**Data entries**.
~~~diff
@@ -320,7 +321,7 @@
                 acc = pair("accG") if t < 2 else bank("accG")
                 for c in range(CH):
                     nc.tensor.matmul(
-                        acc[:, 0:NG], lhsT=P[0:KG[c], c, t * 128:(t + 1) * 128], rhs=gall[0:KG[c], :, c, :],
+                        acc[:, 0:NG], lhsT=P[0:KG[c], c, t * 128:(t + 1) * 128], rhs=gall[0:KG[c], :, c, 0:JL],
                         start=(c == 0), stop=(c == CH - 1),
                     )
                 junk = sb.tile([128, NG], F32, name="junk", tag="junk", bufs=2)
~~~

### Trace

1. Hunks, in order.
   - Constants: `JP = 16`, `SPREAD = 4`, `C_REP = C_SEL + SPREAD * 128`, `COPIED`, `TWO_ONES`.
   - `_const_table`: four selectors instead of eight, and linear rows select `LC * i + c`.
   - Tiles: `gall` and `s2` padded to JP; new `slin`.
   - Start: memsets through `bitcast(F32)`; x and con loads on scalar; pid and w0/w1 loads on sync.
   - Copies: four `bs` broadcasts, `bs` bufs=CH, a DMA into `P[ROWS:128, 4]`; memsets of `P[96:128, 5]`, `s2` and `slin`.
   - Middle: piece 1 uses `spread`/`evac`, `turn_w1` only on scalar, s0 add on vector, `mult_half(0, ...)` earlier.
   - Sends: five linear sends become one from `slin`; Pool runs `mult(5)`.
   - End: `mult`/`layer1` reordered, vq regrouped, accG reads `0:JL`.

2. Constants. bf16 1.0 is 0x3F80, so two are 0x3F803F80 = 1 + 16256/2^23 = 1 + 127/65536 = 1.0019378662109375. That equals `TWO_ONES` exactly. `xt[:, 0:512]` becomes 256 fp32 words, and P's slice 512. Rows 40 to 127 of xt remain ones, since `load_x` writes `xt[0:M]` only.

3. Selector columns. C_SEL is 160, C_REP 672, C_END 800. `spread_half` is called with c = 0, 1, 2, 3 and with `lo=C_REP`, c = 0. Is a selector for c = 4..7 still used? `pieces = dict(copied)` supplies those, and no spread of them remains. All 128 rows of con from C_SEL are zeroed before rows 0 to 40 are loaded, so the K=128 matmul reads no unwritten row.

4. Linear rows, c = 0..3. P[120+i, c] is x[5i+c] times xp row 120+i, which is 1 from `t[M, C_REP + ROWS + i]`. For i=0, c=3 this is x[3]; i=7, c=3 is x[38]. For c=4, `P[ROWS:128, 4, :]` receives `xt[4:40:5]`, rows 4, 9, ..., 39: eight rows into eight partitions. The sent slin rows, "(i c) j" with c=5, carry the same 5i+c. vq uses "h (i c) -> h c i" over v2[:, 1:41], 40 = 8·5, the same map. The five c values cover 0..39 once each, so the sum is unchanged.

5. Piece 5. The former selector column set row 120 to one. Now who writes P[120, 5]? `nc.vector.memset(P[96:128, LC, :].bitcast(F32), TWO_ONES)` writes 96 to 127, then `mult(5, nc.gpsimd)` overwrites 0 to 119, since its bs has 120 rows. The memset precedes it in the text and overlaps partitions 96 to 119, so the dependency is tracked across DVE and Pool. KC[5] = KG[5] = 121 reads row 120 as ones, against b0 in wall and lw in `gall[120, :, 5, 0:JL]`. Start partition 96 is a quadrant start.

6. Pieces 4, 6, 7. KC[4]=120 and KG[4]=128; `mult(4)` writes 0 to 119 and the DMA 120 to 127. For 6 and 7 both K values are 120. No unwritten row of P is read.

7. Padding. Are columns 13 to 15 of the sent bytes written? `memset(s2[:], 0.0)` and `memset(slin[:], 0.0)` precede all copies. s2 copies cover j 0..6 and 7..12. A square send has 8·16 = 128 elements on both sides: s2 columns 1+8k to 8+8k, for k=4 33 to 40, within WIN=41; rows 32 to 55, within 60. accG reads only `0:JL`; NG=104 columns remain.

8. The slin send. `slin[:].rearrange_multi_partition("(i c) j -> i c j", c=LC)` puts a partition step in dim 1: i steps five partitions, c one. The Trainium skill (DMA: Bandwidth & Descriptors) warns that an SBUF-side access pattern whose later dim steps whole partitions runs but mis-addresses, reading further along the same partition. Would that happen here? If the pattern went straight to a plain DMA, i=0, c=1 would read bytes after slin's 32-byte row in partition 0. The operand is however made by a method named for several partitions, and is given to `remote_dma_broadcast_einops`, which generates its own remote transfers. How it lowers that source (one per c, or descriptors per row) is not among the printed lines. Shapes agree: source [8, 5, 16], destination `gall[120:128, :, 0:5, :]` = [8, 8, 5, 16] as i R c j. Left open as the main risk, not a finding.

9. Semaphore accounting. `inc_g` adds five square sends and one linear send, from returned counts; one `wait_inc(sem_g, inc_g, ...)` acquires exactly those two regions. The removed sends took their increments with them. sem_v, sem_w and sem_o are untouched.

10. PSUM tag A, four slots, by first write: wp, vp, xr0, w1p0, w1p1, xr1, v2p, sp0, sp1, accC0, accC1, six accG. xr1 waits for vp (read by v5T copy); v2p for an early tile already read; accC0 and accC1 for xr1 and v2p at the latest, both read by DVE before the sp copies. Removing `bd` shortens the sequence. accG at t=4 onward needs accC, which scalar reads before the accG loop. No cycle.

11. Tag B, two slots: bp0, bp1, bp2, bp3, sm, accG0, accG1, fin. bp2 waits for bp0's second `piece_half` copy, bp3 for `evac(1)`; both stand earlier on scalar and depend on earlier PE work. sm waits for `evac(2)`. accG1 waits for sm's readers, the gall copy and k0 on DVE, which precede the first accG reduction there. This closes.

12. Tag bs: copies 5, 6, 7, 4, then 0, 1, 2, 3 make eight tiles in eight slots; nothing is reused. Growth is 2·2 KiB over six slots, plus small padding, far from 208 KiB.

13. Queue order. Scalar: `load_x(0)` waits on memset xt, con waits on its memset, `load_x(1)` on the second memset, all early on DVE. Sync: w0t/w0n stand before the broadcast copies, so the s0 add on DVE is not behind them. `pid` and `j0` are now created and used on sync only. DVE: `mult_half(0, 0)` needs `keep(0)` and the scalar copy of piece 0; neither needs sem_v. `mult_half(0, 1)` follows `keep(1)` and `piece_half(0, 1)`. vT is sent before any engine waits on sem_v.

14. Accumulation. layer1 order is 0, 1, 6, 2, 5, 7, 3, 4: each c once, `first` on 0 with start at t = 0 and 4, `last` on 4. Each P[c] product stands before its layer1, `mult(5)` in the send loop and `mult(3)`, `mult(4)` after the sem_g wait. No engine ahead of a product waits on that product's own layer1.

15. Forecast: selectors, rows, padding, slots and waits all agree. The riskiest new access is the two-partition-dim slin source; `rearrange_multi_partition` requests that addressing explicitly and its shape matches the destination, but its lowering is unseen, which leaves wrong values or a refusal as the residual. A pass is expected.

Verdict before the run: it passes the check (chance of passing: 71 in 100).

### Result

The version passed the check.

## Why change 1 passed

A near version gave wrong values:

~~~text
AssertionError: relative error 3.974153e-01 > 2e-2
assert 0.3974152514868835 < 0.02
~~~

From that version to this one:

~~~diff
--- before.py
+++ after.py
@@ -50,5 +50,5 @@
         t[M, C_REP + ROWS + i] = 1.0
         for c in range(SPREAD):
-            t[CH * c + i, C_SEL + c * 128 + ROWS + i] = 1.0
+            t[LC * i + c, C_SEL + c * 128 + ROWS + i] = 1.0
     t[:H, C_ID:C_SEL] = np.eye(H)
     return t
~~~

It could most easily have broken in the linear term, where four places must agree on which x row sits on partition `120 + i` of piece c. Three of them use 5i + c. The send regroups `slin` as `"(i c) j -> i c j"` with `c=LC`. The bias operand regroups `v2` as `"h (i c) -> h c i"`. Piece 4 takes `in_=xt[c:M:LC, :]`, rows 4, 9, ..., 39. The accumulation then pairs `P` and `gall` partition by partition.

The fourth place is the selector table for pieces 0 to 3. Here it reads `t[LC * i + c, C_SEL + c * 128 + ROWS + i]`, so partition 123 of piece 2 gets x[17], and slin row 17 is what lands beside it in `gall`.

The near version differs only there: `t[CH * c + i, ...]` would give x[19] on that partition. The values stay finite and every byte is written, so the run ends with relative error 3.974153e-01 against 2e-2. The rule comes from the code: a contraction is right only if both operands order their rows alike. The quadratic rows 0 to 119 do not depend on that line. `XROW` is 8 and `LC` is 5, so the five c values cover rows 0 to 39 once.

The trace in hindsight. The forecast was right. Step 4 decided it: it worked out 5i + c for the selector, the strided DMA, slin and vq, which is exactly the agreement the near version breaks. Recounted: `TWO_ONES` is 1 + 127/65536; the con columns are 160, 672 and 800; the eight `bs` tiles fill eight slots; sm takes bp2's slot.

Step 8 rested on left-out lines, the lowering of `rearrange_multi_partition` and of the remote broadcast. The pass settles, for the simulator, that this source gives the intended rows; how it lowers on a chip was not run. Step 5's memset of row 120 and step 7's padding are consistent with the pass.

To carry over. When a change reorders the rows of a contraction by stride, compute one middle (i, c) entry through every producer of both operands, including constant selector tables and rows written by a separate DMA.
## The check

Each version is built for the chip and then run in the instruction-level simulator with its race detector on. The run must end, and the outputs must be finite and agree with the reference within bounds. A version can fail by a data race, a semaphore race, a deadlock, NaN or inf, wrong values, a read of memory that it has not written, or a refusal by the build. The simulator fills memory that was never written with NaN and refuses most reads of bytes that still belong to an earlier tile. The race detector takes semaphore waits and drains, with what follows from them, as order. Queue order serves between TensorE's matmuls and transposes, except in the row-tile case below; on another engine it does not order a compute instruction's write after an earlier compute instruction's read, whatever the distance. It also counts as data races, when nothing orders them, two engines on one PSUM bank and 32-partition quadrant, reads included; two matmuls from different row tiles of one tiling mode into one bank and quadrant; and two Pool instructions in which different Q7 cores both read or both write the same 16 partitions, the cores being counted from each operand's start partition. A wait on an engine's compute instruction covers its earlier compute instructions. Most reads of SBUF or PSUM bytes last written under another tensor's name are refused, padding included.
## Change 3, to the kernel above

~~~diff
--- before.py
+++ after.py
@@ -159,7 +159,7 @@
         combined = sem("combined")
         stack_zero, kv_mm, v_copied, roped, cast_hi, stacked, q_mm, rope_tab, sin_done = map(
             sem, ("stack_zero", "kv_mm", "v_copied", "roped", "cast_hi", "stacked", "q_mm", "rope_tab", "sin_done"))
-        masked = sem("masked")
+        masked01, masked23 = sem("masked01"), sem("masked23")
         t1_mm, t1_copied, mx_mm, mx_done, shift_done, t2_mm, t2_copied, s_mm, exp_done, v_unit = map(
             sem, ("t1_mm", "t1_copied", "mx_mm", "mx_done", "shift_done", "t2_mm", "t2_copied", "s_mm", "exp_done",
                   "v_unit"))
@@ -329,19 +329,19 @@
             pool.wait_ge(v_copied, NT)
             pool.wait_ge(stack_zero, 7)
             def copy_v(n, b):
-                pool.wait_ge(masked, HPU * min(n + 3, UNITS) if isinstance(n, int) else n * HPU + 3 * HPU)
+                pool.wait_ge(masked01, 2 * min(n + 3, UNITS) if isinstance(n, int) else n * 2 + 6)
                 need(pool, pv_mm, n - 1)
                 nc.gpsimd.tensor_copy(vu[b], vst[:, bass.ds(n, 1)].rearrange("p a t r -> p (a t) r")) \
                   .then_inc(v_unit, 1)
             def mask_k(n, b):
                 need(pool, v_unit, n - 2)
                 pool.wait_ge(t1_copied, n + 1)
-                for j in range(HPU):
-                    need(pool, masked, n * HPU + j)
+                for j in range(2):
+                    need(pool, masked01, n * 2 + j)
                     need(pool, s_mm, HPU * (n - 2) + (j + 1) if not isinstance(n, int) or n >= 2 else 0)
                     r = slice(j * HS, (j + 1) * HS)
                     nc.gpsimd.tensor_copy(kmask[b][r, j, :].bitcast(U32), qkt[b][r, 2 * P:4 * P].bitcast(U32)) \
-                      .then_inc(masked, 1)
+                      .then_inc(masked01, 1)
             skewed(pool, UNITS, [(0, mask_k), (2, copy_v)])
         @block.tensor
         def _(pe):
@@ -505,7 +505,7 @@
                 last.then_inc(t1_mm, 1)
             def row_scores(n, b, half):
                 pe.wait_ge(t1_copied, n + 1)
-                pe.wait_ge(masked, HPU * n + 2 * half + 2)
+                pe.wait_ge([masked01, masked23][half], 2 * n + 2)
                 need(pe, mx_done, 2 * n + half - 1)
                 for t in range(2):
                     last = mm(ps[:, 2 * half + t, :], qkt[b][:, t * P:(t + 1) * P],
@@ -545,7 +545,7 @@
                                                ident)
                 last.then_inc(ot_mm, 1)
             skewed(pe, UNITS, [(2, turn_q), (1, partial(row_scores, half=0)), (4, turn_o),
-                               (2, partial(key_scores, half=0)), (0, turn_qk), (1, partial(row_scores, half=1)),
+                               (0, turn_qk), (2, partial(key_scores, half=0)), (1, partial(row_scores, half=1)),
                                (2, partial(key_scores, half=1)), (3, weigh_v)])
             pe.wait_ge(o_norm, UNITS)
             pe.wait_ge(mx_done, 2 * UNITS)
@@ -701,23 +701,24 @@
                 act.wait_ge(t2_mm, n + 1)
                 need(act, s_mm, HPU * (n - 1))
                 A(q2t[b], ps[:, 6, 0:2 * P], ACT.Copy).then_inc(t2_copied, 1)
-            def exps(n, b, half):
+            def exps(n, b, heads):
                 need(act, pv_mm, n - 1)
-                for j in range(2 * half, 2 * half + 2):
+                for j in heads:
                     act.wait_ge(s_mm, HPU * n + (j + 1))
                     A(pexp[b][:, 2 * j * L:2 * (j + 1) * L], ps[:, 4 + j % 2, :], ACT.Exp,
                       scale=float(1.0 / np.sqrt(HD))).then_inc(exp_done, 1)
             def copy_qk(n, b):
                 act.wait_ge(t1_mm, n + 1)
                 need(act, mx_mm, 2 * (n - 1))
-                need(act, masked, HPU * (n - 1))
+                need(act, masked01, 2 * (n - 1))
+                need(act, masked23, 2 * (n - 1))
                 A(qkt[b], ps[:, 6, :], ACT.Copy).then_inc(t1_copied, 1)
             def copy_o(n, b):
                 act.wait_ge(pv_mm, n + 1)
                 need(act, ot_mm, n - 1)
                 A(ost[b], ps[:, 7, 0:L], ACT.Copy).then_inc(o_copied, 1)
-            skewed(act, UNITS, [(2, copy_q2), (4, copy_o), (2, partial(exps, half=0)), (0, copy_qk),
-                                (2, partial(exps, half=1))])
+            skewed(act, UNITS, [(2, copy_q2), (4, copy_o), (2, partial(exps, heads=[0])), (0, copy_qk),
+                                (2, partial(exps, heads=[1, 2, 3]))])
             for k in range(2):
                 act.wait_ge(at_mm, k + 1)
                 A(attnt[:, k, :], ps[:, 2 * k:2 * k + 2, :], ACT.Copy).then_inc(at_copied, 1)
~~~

**WHAT IS BEING ASKED**.
Only the number is wanted: how many lines above include the word "Constants"?

**RESPONSE TO THIS TASK**.
2